### [AIM OF THE TASK]
From the entries that follow, copy each line in which "counts" appears.

** Opening SUPPLIED RECORDS block **

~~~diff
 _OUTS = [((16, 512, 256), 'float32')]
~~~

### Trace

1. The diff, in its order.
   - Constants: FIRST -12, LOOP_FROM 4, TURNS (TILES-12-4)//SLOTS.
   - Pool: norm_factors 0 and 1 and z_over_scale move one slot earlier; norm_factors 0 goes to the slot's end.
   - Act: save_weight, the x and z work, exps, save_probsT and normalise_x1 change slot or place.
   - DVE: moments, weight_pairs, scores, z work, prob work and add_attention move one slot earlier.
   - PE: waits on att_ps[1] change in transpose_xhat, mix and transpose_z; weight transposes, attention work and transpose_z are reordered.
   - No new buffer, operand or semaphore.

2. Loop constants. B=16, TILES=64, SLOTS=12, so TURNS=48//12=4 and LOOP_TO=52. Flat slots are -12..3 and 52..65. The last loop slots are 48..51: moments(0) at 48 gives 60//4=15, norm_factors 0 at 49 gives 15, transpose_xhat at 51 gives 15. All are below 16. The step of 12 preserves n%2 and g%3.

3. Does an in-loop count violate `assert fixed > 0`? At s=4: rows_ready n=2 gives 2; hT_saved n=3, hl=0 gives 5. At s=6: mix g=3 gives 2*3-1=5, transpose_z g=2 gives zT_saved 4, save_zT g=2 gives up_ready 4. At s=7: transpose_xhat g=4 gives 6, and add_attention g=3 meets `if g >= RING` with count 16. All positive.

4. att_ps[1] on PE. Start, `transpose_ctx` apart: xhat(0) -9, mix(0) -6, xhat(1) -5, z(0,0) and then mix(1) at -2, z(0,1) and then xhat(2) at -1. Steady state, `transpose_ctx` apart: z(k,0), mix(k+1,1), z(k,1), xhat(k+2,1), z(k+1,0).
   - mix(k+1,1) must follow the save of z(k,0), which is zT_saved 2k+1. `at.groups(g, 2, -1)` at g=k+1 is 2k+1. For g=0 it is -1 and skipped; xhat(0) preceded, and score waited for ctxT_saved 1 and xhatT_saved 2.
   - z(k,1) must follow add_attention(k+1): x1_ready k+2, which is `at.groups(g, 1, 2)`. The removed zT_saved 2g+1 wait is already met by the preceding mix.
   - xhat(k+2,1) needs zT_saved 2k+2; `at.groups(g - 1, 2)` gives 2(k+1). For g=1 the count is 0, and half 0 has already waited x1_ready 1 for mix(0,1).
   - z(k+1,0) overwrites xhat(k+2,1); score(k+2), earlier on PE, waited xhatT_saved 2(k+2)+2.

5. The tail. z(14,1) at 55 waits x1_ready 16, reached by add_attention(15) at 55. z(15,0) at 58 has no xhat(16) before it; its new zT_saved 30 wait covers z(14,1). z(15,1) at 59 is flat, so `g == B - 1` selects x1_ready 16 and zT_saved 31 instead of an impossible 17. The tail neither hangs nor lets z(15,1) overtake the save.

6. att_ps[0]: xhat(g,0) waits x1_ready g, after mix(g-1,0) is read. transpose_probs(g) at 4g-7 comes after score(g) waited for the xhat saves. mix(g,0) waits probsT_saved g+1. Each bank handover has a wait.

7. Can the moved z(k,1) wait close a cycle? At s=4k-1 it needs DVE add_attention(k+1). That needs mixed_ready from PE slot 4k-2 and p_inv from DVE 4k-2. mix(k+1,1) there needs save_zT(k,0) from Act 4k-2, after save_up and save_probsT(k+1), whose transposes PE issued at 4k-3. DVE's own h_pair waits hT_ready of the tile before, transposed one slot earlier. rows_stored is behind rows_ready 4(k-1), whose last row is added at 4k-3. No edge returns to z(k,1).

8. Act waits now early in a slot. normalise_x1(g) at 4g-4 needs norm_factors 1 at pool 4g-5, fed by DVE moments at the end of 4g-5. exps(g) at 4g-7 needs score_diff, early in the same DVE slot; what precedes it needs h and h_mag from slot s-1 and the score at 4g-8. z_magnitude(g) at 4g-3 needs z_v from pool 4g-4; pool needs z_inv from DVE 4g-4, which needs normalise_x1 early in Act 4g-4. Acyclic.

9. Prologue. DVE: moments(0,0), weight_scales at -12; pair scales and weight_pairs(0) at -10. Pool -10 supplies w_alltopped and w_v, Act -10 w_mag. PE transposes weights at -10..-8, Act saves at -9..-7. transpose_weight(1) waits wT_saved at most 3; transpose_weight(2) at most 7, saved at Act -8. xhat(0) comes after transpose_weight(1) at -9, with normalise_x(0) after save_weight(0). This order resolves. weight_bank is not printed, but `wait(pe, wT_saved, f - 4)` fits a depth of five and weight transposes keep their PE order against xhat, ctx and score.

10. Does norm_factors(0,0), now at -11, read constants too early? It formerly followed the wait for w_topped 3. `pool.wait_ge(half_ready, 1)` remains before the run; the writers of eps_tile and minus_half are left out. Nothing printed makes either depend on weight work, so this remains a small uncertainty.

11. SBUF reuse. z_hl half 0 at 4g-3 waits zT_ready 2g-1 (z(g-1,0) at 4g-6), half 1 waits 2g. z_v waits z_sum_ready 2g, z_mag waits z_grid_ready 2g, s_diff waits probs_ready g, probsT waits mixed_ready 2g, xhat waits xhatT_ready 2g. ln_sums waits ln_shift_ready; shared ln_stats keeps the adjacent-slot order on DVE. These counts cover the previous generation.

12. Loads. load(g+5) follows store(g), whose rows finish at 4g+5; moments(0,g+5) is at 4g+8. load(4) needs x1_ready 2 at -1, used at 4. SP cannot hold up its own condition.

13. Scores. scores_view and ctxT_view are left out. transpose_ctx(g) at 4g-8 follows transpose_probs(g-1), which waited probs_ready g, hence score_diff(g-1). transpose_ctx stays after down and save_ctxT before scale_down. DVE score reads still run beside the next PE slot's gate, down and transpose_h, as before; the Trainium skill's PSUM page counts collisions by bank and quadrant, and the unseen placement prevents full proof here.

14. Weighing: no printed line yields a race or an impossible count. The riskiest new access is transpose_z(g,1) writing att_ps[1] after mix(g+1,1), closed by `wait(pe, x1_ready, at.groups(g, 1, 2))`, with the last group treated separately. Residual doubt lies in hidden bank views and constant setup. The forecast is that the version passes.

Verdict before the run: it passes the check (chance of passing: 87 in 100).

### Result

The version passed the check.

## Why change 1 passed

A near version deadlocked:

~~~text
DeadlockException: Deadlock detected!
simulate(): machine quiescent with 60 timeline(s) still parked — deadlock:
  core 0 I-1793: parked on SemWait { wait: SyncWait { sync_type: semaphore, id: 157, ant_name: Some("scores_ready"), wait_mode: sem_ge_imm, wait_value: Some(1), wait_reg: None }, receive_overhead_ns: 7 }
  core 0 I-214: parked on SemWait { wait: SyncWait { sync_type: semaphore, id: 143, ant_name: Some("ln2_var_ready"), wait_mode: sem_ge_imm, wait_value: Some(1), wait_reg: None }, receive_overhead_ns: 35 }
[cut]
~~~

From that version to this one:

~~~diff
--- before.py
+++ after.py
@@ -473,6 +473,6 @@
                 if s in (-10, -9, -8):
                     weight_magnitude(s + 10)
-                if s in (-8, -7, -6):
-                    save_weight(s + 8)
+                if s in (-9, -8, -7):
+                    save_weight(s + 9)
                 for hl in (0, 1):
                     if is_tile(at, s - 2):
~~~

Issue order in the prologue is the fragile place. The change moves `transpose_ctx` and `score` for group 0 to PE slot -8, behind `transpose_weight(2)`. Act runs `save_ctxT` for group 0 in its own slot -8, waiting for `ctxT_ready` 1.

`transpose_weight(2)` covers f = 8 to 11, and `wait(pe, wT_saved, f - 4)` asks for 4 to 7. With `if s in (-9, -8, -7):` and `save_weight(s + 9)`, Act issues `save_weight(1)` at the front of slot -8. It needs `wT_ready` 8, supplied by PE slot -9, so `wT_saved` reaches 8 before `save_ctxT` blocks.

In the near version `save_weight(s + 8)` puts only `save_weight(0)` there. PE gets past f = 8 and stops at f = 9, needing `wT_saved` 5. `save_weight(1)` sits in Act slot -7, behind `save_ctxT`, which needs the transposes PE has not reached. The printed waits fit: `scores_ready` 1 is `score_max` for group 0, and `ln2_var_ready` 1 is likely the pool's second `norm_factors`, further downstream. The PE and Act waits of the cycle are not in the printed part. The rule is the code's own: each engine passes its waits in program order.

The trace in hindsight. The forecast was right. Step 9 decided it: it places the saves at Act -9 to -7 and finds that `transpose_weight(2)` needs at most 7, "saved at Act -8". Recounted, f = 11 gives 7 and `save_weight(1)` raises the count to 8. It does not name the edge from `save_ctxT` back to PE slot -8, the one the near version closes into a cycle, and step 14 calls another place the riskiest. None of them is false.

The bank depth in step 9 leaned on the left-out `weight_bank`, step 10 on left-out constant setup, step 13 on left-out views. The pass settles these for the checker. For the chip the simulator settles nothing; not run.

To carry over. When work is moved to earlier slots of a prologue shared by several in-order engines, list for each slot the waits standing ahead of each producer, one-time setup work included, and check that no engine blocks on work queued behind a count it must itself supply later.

** Closing SUPPLIED RECORDS block **

### [WRITTEN RESPONSE]
11. SBUF reuse. z_hl half 0 at 4g-3 waits zT_ready 2g-1 (z(g-1,0) at 4g-6), half 1 waits 2g. z_v waits z_sum_ready 2g, z_mag waits z_grid_ready 2g, s_diff waits probs_ready g, probsT waits mixed_ready 2g, xhat waits xhatT_ready 2g. ln_sums waits ln_shift_ready; shared ln_stats keeps the adjacent-slot order on DVE. These counts cover the previous generation.
13. Scores. scores_view and ctxT_view are left out. transpose_ctx(g) at 4g-8 follows transpose_probs(g-1), which waited probs_ready g, hence score_diff(g-1). transpose_ctx stays after down and save_ctxT before scale_down. DVE score reads still run beside the next PE slot's gate, down and transpose_h, as before; the Trainium skill's PSUM page counts collisions by bank and quadrant, and the unseen placement prevents full proof here.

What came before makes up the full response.